Pédagogue français (Bergues, Nord, 1913 — Monoblet, Gard, 1996).
Fernand Deligny occupe une place singulière dans l’histoire de la pédagogie : son itinéraire, fait de tentatives originales et de ruptures successives, l’a conduit à se situer de plus en plus en marge des institutions officielles dont il conteste radicalement le pouvoir.
Après des études de philosophie, il devient instituteur (1937) puis éducateur et responsable d’établissements. Il travaille auprès d’adolescents à l’hôpital psychiatrique d’Armentières (1938 – 1943), qu’il tente de transformer en proposant des activités et des sorties. Responsable du Centre d’observation et de triage de Lille (concernant de jeunes délinquants) de 1944 à 1946, il supprime les sanctions, laisse aux jeunes une grande liberté, encourage les échanges avec l’extérieur.
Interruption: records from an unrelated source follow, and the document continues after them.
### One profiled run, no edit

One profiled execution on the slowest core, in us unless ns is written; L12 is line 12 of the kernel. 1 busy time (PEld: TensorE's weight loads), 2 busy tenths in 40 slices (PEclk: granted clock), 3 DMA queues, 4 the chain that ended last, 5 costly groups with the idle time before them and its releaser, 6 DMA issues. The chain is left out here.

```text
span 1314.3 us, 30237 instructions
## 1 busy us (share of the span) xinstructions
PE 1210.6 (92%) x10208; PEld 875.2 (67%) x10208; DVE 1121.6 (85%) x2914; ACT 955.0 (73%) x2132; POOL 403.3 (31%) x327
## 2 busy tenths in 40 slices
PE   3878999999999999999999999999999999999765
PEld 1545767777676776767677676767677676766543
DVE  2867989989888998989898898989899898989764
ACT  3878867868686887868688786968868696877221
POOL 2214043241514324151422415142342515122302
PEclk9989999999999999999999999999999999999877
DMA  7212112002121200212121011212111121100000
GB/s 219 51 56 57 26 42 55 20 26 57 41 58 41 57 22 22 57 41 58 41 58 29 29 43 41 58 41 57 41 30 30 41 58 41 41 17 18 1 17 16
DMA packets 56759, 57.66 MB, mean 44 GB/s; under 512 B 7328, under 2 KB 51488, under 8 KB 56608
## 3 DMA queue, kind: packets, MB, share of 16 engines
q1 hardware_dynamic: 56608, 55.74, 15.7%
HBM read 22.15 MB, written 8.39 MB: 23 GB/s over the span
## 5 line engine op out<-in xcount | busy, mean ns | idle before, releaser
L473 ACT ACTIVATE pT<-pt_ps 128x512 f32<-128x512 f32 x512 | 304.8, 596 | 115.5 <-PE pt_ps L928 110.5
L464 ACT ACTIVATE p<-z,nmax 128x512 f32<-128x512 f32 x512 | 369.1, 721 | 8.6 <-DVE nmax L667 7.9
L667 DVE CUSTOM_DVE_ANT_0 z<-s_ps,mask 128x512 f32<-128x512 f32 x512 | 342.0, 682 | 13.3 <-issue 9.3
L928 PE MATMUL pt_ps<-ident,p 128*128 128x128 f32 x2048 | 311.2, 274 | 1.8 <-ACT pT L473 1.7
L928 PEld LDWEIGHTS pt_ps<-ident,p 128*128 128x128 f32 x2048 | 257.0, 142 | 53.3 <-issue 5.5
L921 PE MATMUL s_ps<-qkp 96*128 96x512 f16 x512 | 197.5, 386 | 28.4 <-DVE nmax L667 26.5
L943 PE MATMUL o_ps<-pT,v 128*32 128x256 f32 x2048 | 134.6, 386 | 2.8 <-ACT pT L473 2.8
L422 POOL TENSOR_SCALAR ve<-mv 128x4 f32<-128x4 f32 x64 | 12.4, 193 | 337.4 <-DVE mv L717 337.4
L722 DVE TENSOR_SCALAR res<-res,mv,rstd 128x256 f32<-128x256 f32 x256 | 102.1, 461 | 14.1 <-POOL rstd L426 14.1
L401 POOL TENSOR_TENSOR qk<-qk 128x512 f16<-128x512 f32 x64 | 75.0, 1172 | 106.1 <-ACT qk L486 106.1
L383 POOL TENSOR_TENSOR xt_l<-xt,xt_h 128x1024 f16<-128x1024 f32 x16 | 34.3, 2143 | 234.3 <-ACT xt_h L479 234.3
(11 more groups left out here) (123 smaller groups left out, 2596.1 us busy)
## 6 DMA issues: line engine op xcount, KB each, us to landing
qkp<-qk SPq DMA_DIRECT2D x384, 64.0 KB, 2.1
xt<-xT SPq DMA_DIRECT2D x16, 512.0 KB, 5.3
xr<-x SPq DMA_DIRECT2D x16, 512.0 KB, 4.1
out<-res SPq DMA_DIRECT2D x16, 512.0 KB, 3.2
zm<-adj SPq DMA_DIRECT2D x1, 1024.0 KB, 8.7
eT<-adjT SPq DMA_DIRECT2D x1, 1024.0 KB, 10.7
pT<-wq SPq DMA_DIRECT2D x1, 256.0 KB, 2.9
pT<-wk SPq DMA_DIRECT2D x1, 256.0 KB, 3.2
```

De 1947 à 1950, il fonde et anime à Paris un réseau alternatif, la Grande Cordée, permettant à des jeunes en difficulté d’échapper aux internats, de faire des séjours d’essai chez des artisans et d’y apprendre un métier. Détaché au laboratoire d’Henri Wallon (1950), il décide, à partir de 1953, de vivre à la campagne pour s’occuper d’enfants souffrant de troubles psychologiques profonds.
Rejetant l’institutionnalisation professionnelle, il s’installe à partir de 1967 avec quelques amis près de Monoblet, dans les Cévennes, et y organise l’accueil d’enfants autistes, les libérant des contraintes de l’hôpital et les « laissant vivre dans la vacance du langage ». Pour Deligny, il ne s’agit pas de forcer l’enfant à s’adapter à la société : c’est en lui offrant un milieu favorable, une « présence proche » dépourvue de toute intention éducative, que l’adulte permettra au jeune d’agir et d’évoluer.
Il refuse les dogmes et les vérités préétablies, leur préférant une forme de questionnement perpétuel. « Etrange, insaisissable, déconcertant. Toujours ailleurs que là où l’on croit le situer. S’employant au demeurant lui-même, assidûment, à brouiller les pistes » (R.Genti).
L’écriture fut pour Deligny une activité constante, existentielle, le laboratoire permanent de sa pratique d’éducateur. Ses premiers livres sont des pamphlets contre l’« encastrement » institutionnel et la compassion philanthropique qui animent la politique rééducative de l’après-guerre. À partir de la fin des années 1960, il engage une réflexion anthropologique contre la loi du langage et pour une définition de l’humain a‑subjectif, spécifique, dépris de lui-même. Il accueille des enfants autistes dans les Cévennes et invente de toutes pièces un dispositif de prise en charge : un réseau d’aires de séjour, des éducateurs comme lui non-spécialistes, un « coutumier » ritualisé à l’extrême, inspiré de l’agir et de l’immuable autistiques. Il invente une cartographie, les fameuses « lignes d’erre », se saisit du cinéma pour remettre en cause le « point de vue » hégémonique de « l’homme-que-nous-sommes ».